Say how many lines of the listing below include "emitted". Write only that number.

==========

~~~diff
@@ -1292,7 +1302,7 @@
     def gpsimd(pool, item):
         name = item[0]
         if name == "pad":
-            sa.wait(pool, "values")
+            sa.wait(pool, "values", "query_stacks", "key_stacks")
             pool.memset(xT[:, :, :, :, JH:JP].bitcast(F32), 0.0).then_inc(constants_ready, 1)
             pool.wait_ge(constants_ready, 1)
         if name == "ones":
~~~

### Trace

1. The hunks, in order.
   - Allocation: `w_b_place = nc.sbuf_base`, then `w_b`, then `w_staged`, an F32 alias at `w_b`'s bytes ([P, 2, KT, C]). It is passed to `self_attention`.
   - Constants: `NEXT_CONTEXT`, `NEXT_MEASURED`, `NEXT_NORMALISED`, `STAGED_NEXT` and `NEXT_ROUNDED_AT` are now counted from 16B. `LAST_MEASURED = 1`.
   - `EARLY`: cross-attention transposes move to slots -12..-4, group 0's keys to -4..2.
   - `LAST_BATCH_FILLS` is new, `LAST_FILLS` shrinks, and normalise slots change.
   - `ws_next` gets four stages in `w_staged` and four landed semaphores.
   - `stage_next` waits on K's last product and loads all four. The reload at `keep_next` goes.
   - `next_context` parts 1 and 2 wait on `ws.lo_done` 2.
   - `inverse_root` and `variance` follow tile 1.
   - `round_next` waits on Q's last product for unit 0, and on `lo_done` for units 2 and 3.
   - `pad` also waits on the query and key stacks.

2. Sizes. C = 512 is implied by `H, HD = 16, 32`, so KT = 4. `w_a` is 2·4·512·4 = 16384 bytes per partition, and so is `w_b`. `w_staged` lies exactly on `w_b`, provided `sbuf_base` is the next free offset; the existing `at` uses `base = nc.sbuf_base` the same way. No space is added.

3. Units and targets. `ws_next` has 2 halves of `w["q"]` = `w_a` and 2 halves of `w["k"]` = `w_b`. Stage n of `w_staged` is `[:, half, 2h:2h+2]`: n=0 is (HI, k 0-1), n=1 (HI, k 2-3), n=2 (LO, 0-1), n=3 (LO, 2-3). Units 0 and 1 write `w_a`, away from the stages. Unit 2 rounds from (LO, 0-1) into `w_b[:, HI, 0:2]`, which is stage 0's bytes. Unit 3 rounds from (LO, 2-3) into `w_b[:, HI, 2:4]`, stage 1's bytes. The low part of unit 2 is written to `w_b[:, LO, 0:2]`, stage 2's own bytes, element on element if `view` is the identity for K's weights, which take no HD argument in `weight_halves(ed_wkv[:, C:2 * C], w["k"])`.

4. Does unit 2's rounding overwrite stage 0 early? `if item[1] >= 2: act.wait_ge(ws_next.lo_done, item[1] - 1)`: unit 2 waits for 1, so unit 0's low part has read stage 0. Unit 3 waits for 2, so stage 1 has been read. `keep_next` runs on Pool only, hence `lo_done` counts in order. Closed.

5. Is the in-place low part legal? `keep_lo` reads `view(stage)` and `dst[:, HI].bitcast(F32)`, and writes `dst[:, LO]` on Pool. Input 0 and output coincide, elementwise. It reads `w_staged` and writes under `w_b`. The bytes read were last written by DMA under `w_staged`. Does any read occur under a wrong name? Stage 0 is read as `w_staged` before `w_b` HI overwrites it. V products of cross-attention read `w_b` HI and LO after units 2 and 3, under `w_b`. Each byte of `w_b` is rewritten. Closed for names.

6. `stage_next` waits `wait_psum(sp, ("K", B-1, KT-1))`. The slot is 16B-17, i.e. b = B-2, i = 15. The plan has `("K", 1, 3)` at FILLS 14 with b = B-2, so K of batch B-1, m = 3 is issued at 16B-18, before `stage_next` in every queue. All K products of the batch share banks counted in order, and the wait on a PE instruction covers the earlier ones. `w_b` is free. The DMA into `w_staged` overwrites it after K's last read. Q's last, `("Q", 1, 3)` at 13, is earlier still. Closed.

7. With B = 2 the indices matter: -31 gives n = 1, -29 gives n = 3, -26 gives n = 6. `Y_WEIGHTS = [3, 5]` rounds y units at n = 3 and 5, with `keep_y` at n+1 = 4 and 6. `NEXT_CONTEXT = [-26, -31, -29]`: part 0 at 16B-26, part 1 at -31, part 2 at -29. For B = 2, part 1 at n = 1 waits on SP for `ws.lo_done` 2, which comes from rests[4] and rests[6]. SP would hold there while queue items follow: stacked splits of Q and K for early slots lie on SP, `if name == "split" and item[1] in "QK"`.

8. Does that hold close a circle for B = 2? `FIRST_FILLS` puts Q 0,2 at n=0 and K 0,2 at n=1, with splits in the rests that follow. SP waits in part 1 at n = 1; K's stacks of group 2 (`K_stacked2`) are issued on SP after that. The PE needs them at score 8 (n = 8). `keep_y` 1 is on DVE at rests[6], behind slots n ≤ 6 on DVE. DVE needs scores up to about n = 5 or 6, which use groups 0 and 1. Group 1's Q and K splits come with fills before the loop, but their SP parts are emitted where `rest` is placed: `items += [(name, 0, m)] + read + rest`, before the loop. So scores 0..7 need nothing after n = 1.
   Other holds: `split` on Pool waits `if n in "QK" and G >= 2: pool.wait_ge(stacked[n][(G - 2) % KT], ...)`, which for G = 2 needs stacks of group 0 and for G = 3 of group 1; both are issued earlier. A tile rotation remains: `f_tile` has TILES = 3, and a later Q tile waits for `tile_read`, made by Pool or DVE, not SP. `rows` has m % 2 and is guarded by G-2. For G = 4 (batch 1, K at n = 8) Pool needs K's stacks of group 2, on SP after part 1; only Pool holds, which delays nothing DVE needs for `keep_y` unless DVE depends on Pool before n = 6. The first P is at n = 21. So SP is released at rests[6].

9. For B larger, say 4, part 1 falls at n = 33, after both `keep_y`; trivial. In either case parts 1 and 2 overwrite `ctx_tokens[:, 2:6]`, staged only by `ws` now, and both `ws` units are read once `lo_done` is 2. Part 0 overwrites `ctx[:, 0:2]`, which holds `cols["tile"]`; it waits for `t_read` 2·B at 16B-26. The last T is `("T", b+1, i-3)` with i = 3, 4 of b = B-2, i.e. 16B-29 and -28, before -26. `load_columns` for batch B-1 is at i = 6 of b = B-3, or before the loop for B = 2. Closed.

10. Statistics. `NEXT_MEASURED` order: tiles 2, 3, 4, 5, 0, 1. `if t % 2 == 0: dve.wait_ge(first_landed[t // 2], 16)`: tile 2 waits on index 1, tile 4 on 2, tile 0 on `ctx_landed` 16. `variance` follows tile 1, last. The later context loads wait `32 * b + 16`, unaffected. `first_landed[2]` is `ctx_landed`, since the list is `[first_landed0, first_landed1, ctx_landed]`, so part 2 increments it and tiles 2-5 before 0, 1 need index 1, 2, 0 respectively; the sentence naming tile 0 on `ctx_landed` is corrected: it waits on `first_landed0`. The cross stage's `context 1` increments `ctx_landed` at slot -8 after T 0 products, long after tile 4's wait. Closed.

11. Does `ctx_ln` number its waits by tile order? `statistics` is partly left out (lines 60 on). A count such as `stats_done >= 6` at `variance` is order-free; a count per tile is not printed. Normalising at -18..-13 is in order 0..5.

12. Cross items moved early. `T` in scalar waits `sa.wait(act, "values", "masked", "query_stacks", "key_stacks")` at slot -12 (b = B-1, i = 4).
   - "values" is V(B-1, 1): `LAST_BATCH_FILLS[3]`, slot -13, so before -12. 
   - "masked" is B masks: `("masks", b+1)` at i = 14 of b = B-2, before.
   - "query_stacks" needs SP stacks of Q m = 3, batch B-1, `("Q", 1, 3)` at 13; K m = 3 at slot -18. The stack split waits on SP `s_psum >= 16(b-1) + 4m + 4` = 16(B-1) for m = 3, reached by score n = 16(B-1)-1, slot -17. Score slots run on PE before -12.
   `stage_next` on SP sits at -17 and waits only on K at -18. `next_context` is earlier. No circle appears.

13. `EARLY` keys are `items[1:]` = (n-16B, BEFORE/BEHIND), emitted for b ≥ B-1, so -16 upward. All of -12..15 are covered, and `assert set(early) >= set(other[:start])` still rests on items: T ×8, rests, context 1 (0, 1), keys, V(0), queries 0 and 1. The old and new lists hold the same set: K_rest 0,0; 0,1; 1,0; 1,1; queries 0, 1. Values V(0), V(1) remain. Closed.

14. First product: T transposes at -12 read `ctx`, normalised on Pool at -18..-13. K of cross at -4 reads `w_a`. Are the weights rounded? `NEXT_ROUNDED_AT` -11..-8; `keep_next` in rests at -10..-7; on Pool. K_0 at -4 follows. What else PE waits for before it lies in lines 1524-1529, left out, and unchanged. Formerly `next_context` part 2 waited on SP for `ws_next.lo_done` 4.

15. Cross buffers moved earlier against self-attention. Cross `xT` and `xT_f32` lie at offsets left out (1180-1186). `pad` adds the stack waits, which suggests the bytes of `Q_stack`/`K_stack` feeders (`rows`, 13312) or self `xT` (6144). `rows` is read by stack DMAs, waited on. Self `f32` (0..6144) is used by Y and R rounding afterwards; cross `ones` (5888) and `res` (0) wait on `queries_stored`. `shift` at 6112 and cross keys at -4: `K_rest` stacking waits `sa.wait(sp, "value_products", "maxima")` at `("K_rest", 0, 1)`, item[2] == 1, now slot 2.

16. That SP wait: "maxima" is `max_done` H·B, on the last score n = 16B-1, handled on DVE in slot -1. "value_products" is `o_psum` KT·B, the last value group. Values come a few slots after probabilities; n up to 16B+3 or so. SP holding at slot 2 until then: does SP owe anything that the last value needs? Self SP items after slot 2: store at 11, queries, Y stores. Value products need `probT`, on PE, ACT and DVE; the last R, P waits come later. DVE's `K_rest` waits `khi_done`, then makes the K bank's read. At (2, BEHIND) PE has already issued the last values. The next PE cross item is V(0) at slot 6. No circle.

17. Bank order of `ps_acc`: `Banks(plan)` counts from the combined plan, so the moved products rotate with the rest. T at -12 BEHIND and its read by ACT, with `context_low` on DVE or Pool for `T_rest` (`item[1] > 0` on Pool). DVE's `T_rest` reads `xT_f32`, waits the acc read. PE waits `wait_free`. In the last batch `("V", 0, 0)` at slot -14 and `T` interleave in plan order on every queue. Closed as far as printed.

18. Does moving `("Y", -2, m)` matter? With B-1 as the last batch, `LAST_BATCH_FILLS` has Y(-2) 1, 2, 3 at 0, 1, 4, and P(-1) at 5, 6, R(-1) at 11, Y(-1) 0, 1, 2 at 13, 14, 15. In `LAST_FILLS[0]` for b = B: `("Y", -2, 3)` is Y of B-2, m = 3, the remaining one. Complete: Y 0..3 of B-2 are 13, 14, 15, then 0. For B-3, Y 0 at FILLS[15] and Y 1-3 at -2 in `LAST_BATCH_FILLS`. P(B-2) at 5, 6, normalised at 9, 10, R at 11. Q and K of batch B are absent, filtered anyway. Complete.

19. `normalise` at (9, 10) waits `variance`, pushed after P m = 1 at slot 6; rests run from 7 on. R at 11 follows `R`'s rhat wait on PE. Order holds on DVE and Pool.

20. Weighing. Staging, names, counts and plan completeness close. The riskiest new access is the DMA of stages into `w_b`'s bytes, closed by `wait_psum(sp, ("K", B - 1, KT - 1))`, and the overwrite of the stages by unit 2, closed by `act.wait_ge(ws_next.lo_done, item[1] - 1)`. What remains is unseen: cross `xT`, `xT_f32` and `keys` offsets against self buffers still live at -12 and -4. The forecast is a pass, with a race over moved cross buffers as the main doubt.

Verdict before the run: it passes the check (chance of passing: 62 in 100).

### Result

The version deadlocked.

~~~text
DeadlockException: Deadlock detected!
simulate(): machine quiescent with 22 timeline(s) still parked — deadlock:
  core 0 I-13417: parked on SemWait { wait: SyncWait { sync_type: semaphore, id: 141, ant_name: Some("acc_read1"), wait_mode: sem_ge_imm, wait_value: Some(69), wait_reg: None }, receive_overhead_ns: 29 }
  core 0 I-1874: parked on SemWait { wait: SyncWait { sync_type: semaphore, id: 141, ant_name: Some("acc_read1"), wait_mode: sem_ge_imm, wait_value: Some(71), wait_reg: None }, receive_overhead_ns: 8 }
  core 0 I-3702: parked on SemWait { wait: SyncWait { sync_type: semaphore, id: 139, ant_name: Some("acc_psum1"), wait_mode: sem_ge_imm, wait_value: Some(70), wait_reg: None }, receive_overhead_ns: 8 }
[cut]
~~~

==========

• **Response to this exercise**:
2